*WORK REQUEST*. Wherever a line of the records contains "waited", copy that line.

Stored items
___

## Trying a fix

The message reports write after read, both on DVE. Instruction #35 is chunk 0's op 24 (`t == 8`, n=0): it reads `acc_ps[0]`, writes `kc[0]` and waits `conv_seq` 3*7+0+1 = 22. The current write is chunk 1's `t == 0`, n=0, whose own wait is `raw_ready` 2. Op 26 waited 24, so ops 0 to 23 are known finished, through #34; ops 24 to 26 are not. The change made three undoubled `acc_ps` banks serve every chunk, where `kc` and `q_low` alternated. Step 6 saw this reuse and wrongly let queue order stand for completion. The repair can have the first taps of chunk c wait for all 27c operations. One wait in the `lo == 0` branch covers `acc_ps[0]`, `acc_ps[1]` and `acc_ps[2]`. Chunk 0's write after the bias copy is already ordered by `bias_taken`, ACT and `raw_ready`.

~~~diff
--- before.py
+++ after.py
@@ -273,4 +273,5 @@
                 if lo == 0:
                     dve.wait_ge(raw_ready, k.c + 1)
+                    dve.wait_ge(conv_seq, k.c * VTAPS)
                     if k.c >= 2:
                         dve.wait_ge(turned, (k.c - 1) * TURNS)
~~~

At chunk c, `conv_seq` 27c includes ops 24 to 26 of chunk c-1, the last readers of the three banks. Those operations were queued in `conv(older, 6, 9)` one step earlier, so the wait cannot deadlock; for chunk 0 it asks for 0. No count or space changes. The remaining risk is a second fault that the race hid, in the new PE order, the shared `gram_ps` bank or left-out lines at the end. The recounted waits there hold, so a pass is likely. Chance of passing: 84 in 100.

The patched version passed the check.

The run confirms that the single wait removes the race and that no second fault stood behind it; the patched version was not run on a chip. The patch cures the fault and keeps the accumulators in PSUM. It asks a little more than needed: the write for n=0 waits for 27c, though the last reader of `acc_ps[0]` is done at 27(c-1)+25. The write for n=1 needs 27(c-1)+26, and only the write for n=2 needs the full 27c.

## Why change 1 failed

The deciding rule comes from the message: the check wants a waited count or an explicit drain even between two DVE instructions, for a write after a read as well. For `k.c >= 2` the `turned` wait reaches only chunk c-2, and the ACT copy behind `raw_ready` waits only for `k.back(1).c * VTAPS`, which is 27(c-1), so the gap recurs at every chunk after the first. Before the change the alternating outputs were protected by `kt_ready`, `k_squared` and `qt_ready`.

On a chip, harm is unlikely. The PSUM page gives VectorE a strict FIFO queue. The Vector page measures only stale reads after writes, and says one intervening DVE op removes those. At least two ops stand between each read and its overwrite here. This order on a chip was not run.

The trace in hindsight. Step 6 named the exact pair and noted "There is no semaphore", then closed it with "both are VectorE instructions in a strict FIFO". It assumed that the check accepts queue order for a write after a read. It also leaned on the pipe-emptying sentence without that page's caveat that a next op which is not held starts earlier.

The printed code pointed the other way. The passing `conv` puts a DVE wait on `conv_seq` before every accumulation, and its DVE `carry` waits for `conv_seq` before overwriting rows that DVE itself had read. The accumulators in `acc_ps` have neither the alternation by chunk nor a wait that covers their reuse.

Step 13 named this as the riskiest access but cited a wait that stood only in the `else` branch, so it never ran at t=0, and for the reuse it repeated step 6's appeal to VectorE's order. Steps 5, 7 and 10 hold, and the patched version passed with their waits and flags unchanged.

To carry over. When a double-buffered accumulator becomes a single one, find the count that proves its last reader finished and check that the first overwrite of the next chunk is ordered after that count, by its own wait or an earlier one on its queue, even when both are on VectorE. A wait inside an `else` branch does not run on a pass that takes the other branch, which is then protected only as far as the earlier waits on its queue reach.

___

*RESPONSE*.
The message reports write after read, both on DVE. Instruction #35 is chunk 0's op 24 (`t == 8`, n=0): it reads `acc_ps[0]`, writes `kc[0]` and waits `conv_seq` 3*7+0+1 = 22. The current write is chunk 1's `t == 0`, n=0, whose own wait is `raw_ready` 2. Op 26 waited 24, so ops 0 to 23 are known finished, through #34; ops 24 to 26 are not. The change made three undoubled `acc_ps` banks serve every chunk, where `kc` and `q_low` alternated. Step 6 saw this reuse and wrongly let queue order stand for completion. The repair can have the first taps of chunk c wait for all 27c operations. One wait in the `lo == 0` branch covers `acc_ps[0]`, `acc_ps[1]` and `acc_ps[2]`. Chunk 0's write after the bias copy is already ordered by `bias_taken`, ACT and `raw_ready`.
The deciding rule comes from the message: the check wants a waited count or an explicit drain even between two DVE instructions, for a write after a read as well. For `k.c >= 2` the `turned` wait reaches only chunk c-2, and the ACT copy behind `raw_ready` waits only for `k.back(1).c * VTAPS`, which is 27(c-1), so the gap recurs at every chunk after the first. Before the change the alternating outputs were protected by `kt_ready`, `k_squared` and `qt_ready`.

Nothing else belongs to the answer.